Welcome to Talis Platform News
Welcome to the latest issue of Talis Platform News. There has been quite a flurry of "Web 2.0 versus Semantic Web" commentary in recent weeks, with things further muddied by the various competing definitions of Web 3.0. Tim O'Reilly and John Battelle's latest Web 2.0 Summit kicks off in San Francisco next week, and with a Semantic Web session firmly established on the programme it will be interesting to talk with people on the ground there. So in this issue we try to shed some light on how and why 'Web 2.0' and the 'Semantic Web' are far from being in competition with one another.
Elsewhere in this issue, Talis CTO Ian Davis describes the benefits of hosting applications on a platform such as the Talis Platform, Danny Ayers provides an update on our Early Access Programme, we have an update on the Open Data Commons licensing activity, and Mills Davis of Project 10x provides some insight into his forthcoming Semantic Wave 2008 report.
I hope you find this issue of interest, and welcome suggestions for items you'd like to see covered in future issues. Don't forget to subscribe in order to receive an email reminder and highlights each month.
Paul Miller, Editor
Web 2.0 and the Semantic Web - a perfect match?
The latest Web 2.0 Summit kicks off in San Francisco next week, and Ian Davis and I will be making the trip for Talis once again.
In previous years, the event has attracted a lot of media buzz, and it has been the scene of not a few product launches and big announcements. Who knows what we'll see this year? It does appear, though, that the worst excesses of hype around 'Web 2.0' are receding as companies get down to building sustainable applications and businesses that just happen to benefit from aspects of the trends that O'Reilly and others have brought together under the Web 2.0 umbrella.
At a time when debate once again seems to be attempting to polarise Web 2.0 and the Semantic Web as an 'either/or' proposition, it's refreshing to see a track devoted to pragmatic applications of semantic technologies at the conference. Participants include;
- Talis Platform Advisory Group member, podcast subject and Radar Networks CEO Nova Spivack;
- Danny Hillis of Metaweb (boss of Talis Platform Advisory Group member and podcast subject Jamie Taylor);
- Barney Pell of Powerset, Inc.
Our perspective at Talis is one that does not see Web 2.0 and the Semantic Web as in conflict. Instead, we see the best of both combining to deliver rich, stimulating and usable applications that harness the flows of explicit, implicit, intentional and attentional data to bring us ever closer to the Web of Intentions. Some of these ideas were explored in a presentation in Cambridge this week, and we'll be digging into them further over the next few months.
If any of you are in or around San Francisco next week and would like to explore these ideas further, please do get in touch.
Notes from Behind the Curtain
One of the advantages to working with a hosted platform is that your applications get better without you even having to lift a finger. Every little tweak, every improvement we make, benefits all the applications that rely on our platform services. Even while you're sleeping your applications could be getting better.
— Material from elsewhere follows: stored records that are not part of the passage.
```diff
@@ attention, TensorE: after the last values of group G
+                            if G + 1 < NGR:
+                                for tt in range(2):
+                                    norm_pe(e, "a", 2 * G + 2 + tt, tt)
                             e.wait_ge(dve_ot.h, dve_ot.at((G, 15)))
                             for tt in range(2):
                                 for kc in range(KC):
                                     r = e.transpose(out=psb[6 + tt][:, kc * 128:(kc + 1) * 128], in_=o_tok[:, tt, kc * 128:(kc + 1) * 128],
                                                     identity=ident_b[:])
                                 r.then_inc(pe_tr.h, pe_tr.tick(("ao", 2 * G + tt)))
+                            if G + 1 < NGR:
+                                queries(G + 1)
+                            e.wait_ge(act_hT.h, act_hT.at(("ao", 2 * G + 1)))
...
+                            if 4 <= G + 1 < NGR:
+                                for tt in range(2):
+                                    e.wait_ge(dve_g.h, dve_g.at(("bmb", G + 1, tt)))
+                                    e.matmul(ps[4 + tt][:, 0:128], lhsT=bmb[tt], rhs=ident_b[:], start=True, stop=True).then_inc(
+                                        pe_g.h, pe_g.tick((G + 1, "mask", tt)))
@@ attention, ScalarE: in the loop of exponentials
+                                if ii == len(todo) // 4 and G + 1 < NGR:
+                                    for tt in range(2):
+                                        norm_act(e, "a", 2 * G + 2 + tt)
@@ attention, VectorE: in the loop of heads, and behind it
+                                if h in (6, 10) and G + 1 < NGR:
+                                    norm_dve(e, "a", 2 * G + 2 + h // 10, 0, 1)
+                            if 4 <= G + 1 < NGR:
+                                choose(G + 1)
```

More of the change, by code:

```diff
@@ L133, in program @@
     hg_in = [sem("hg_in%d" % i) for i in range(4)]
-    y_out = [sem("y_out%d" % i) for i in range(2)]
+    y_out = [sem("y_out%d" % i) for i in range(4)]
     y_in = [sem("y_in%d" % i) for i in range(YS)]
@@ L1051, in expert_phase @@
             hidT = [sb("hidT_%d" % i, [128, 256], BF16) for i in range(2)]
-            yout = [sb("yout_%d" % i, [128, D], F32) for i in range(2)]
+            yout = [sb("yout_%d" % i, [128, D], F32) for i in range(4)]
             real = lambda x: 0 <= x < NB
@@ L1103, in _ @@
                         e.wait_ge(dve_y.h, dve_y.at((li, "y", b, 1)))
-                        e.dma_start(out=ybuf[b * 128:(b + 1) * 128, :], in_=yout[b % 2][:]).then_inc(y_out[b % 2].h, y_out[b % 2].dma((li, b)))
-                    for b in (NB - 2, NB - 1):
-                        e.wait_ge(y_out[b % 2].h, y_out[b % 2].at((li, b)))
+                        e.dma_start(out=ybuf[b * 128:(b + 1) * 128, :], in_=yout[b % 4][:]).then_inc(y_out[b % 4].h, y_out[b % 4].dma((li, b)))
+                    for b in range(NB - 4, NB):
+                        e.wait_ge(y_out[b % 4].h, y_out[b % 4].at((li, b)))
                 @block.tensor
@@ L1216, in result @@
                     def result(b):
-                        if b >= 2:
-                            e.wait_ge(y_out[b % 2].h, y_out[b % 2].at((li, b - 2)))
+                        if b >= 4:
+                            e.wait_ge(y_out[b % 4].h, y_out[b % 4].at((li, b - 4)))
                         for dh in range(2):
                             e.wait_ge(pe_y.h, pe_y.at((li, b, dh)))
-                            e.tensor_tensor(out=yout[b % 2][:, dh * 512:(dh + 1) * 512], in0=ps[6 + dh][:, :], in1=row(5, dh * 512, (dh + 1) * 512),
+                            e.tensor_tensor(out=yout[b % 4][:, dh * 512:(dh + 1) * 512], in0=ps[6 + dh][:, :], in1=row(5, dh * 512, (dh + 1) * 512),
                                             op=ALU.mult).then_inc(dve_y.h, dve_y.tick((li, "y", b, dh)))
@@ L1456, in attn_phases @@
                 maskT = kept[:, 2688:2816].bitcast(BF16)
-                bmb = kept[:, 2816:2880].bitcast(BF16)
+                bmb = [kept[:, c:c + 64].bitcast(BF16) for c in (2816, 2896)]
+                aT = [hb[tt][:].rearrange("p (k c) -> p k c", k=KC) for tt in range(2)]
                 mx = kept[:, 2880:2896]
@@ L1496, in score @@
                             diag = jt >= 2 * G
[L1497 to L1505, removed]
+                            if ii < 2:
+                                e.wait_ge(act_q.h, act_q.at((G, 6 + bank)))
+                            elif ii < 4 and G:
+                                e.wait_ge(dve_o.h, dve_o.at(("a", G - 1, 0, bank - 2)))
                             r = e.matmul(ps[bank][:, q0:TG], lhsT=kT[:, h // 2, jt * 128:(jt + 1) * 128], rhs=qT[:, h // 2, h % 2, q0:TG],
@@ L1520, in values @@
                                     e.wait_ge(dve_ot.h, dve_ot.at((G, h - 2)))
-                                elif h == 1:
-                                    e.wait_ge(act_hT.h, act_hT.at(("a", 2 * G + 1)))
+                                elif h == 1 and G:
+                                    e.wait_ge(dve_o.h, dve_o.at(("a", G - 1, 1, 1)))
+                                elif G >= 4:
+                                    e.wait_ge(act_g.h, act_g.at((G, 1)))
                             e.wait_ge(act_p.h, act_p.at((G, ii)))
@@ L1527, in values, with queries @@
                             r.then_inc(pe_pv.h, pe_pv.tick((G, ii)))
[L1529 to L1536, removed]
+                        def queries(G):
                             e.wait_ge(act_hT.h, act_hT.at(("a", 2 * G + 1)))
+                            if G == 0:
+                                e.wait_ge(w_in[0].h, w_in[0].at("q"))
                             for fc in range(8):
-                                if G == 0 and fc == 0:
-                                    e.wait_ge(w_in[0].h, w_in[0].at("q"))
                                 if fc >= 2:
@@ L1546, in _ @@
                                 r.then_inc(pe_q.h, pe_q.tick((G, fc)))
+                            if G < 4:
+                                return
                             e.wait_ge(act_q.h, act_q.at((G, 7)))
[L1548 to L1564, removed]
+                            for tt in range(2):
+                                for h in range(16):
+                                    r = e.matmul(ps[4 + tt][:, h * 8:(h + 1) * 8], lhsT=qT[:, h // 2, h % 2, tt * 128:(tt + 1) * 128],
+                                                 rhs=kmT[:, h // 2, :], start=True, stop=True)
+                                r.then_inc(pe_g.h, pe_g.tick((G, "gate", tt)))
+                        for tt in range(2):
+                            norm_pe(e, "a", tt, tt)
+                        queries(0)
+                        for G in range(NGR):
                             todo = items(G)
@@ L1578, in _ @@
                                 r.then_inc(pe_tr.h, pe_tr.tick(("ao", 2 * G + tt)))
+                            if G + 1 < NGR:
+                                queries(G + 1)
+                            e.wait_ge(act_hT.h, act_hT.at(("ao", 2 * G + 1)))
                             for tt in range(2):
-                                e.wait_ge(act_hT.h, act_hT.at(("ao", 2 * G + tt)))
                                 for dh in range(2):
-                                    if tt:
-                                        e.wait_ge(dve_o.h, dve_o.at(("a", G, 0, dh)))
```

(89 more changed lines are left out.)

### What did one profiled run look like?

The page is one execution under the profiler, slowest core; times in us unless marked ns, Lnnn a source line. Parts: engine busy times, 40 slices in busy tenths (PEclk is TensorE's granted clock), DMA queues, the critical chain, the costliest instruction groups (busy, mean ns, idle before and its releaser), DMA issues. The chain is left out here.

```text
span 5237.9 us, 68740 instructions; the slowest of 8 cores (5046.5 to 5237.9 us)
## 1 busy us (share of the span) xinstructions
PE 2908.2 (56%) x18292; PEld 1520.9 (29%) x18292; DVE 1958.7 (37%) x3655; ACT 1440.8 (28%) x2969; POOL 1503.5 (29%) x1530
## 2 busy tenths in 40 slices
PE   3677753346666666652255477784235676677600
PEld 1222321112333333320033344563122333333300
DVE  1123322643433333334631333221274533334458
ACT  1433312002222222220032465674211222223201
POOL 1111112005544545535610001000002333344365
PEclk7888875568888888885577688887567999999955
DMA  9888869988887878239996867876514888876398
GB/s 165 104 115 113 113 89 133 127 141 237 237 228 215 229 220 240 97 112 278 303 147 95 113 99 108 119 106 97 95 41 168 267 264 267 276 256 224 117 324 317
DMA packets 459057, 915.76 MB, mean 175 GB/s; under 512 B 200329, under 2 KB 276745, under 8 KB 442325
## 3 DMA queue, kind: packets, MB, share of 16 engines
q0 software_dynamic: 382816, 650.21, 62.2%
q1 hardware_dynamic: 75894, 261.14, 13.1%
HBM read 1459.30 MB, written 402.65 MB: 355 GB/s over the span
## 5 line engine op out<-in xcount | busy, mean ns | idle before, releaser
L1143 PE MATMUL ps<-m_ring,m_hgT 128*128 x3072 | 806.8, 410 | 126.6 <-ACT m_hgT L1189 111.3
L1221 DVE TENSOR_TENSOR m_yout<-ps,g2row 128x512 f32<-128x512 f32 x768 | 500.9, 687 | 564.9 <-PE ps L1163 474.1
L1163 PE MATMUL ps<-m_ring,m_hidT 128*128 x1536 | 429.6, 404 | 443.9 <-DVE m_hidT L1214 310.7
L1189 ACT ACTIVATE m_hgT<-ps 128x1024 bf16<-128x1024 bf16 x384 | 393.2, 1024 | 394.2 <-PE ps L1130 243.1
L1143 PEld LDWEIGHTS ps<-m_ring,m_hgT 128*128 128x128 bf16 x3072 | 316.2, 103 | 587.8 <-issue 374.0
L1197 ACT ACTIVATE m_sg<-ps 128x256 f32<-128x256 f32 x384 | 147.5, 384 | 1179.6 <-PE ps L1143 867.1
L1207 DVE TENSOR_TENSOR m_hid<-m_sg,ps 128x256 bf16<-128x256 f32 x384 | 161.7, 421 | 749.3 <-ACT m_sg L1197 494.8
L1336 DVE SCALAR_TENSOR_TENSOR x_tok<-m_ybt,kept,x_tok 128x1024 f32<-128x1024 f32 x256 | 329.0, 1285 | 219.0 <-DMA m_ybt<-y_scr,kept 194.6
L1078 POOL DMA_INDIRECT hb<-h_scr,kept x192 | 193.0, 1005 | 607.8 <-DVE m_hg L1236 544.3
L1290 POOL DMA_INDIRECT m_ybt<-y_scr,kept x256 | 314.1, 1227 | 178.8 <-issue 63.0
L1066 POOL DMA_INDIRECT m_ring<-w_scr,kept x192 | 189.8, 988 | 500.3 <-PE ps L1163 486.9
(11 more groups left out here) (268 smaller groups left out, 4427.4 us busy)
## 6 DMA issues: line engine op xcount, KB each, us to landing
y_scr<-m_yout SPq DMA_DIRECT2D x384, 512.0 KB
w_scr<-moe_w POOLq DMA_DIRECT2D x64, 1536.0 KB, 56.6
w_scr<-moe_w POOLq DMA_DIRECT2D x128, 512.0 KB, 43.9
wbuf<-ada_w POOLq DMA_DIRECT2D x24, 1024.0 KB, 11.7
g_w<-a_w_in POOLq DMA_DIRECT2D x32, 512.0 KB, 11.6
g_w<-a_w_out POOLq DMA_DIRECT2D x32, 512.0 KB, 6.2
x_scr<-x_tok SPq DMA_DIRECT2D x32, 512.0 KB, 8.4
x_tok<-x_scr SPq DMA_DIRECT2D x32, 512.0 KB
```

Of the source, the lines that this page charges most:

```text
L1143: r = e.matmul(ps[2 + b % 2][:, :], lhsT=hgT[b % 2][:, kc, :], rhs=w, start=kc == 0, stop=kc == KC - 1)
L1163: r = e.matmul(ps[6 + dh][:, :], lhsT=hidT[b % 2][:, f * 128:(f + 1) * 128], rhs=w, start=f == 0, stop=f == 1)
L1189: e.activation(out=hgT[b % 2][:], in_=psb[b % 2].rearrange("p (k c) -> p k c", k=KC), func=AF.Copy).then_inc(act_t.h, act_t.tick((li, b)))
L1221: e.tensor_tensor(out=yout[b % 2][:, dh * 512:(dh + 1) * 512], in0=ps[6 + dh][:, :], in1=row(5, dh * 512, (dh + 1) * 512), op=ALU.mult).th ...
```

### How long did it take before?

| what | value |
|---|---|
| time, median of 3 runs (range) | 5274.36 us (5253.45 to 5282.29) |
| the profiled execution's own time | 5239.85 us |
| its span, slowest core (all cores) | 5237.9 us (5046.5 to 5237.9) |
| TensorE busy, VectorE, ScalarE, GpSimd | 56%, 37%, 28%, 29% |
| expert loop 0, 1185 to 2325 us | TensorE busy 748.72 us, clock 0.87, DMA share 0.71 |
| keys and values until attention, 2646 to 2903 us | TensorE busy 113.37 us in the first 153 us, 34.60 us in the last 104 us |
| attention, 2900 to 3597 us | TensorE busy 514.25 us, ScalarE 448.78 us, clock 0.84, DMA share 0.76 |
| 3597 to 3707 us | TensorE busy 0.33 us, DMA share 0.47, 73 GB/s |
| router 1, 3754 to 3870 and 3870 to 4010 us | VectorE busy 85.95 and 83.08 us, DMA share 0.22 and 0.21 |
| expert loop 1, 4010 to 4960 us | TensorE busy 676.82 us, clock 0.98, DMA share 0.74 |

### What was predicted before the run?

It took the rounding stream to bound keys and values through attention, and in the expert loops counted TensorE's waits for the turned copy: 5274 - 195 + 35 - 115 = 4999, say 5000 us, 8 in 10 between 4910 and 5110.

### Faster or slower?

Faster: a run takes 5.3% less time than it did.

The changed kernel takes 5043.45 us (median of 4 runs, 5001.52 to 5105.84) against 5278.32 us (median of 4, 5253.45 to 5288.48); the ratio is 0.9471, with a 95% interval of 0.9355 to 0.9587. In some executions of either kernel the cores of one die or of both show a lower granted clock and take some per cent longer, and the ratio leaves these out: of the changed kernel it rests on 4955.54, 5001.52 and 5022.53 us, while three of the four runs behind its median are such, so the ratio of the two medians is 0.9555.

For example, we have been working to improve our release process, the set of steps that we perform when we want to deliver new features to the public. So, in addition to our existing scaling lab, we introduced a new staging environment which closely mirrors our live platform infrastructure. Each month we call a halt to development and wrap up all the completed work into a new release candidate. This is handed over to Dave, who's in charge of our live services, and the developers get back to work on the next release. In the meantime, Dave deploys it to the staging environment for Matt, who's in charge of our performance testing, to subject it to all manner of cruel and unusual punishment. We call this our performance soak test, it runs for up to 24 hours and outputs pages upon pages of stats, charts and measurements of all the intimate details of the platform.
This month Matt turned up a nice shiny nugget: some significant performance improvements for the platform release. In terms of transactions per second, contentbox searching has improved 25% and posting of changesets has improved by over 100% when compared to the previous release.
That means that every application using the platform can be 25% faster when searching and could double its update performance, without you needing to make any changes at all. That release went live a couple of weeks ago and instantly we saw the benefits in our own applications such as faster, snappier responses when saving records in Engage. That's the
kind of news that really makes me grin :)
Mills Davis rides the Semantic Wave
This month Project10X is publishing a study on semantic technologies and their market impacts that we think should be must reading for investors and ICT companies as well as public. It's called “Semantic Wave 2008: Industry Roadmap to Web 3.0” (SW2008). You can click this link to download the executive summary and prospectus.
Semantic Wave 2008 provides groundbreaking technology and market research. The report is 350+ pages and includes more than 250 figures and illustrations. It provides the first comprehensive industry study of web 3.0 and the semantic technology space.
The technology section of the report examines five strategic technology themes and shows how innovations in these areas are driving development of new categories of products, services, and solution capabilities. These themes include: executable knowledge, semantic user experience, semantic social computing, semantic applications, and semantic infrastructure. The study examines the role of semantic technologies in more than 100 application categories. An addendum to the report surveys more than 250 companies that are researching and developing semantic technology products and services.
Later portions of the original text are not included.